Solved: Re: Port Forwarding Translating 587 to Smtp 25 ?

Mesut Canbolat · ‎01-18-2011

Hello Dear Experts

1- Due to Isp -spam prevent policy our outlook clients can only send their emails
via tcp port 587 as smtp port
2- Our mailserver does not support (Mailsite) listening on port 587 only listens at regular smtp port 25.

we are using a little port forward program to forward all 587 requests to our mail server's 25 port ..

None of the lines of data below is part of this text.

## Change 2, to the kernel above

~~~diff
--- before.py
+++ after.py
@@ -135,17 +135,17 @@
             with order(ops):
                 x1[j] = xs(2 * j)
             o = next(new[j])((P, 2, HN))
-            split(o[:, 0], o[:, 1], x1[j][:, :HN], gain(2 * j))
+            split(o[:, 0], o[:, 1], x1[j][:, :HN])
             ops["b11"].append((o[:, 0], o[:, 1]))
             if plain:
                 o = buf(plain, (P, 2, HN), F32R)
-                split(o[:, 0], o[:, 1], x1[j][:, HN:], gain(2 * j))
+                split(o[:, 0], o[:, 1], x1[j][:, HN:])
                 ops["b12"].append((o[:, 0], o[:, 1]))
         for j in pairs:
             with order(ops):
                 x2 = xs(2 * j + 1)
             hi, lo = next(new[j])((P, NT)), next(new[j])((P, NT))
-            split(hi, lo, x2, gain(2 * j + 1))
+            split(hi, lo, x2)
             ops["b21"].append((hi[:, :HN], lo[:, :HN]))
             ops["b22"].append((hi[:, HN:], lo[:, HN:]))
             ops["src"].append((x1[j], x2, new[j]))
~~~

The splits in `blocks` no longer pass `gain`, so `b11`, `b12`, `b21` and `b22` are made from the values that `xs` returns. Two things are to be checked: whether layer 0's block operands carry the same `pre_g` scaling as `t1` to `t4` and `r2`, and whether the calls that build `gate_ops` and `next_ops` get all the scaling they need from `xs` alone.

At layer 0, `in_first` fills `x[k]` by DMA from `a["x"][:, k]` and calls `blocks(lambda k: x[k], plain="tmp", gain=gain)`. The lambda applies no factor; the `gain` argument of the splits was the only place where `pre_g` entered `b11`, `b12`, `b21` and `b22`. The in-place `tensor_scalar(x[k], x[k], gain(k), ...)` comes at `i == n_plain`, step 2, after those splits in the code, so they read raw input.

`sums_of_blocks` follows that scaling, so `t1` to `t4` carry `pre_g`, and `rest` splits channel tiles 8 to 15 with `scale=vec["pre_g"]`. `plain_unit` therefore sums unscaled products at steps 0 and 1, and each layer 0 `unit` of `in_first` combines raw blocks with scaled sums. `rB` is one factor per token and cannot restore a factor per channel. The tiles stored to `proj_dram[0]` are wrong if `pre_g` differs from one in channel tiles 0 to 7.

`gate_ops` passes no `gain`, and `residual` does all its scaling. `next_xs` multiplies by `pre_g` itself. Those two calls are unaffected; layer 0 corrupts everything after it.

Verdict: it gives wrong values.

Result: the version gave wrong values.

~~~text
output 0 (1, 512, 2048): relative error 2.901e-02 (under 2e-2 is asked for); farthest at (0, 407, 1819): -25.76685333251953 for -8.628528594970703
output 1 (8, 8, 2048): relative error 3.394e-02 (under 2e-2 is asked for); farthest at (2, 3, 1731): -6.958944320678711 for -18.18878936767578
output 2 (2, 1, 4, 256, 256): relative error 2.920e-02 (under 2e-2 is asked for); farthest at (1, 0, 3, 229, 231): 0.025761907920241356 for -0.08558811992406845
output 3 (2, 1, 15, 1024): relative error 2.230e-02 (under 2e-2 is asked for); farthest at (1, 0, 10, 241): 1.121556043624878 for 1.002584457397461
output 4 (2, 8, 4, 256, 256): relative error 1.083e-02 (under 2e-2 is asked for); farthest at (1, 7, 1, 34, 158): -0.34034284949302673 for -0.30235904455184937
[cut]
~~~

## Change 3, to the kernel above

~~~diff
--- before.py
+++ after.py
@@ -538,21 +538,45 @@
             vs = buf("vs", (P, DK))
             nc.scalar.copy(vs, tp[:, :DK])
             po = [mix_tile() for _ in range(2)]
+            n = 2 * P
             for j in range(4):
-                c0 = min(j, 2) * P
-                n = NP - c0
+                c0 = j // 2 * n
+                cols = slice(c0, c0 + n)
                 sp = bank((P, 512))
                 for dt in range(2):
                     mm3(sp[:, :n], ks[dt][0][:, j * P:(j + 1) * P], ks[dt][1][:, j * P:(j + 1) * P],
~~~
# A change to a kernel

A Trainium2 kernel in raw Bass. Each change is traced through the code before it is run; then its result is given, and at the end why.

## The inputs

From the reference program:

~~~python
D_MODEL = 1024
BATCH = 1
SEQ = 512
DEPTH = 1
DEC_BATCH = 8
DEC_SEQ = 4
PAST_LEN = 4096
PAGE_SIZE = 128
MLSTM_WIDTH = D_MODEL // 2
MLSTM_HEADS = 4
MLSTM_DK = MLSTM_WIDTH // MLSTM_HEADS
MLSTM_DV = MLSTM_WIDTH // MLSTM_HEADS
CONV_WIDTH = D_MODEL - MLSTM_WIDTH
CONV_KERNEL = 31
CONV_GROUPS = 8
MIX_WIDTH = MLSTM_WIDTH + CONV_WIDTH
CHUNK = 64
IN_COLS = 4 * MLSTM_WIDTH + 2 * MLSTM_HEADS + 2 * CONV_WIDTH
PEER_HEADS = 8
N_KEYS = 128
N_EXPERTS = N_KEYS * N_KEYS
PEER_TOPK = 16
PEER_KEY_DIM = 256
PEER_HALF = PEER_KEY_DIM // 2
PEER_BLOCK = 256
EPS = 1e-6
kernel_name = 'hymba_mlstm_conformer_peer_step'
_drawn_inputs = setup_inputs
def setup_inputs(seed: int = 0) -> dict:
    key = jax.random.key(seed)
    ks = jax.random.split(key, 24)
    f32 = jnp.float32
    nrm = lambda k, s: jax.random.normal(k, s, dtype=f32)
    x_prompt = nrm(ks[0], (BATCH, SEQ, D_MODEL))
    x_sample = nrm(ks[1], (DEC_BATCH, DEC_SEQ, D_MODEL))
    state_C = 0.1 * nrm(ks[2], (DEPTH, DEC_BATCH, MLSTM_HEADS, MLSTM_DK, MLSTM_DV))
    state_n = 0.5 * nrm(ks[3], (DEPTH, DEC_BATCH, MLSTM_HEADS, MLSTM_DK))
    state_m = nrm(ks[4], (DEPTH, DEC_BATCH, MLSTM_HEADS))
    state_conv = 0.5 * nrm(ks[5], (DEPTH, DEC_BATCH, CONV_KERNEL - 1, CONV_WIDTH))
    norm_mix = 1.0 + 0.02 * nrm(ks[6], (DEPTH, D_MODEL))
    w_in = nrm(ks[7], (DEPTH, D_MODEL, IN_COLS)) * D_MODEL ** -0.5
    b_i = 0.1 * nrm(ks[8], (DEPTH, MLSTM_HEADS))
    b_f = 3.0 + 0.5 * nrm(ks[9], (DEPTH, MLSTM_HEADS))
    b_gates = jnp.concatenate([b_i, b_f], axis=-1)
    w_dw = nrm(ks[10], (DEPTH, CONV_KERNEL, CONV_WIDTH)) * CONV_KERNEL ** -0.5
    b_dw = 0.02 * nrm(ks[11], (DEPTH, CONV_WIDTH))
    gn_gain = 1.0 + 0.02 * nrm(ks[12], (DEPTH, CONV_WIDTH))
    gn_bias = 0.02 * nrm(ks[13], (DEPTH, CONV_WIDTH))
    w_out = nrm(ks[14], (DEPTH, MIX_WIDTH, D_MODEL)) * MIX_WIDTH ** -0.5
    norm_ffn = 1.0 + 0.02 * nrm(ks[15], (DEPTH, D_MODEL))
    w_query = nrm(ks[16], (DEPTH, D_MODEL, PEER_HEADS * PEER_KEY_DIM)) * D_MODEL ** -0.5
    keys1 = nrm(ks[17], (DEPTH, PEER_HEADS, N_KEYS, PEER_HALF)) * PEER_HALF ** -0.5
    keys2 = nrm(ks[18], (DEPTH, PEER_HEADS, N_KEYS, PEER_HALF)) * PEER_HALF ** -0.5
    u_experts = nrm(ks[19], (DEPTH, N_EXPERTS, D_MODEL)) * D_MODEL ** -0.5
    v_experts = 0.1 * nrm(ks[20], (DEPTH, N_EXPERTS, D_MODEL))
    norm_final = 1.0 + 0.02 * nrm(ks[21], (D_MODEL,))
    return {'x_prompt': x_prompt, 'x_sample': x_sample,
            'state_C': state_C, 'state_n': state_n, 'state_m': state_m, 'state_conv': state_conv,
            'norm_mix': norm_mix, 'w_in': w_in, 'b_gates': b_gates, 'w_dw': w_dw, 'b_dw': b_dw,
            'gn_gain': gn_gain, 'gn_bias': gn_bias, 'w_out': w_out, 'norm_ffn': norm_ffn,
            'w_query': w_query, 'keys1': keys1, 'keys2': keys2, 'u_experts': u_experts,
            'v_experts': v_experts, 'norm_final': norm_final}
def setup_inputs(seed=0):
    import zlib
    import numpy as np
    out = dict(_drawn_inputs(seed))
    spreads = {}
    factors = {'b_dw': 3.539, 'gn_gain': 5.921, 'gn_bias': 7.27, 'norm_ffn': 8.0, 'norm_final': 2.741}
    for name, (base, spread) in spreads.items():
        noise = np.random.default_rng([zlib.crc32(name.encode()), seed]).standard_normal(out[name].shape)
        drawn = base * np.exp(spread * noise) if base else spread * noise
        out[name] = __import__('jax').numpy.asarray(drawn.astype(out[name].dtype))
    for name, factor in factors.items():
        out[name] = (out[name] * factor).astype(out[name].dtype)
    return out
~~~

*** Some times this little port forward program crashes due to high email-traffic

Here we have :
------------------------------------------------------------------------------------------------------------
Asa 5505 version : 7.2(4)
Asdm Version : 5.2(4)

access-list outside_access_in extended permit tcp any host 92.92.92.18 eq smtp
access-list outside_access_in extended permit tcp any host 92.92.92.18 eq pop3
access-list outside_access_in extended permit tcp any host 92.92.92.18 eq 587

static (inside,outside) 92.92.92.18 192.168.25.75 netmask 255.255.255.255
access-group outside_access_in in interface outside

------------------------------------------------------------------------------------------------------------
How can we translate all 587 requests from outside outlook clients
to our 192.168.25.75 mail server as smtp-25 requests ..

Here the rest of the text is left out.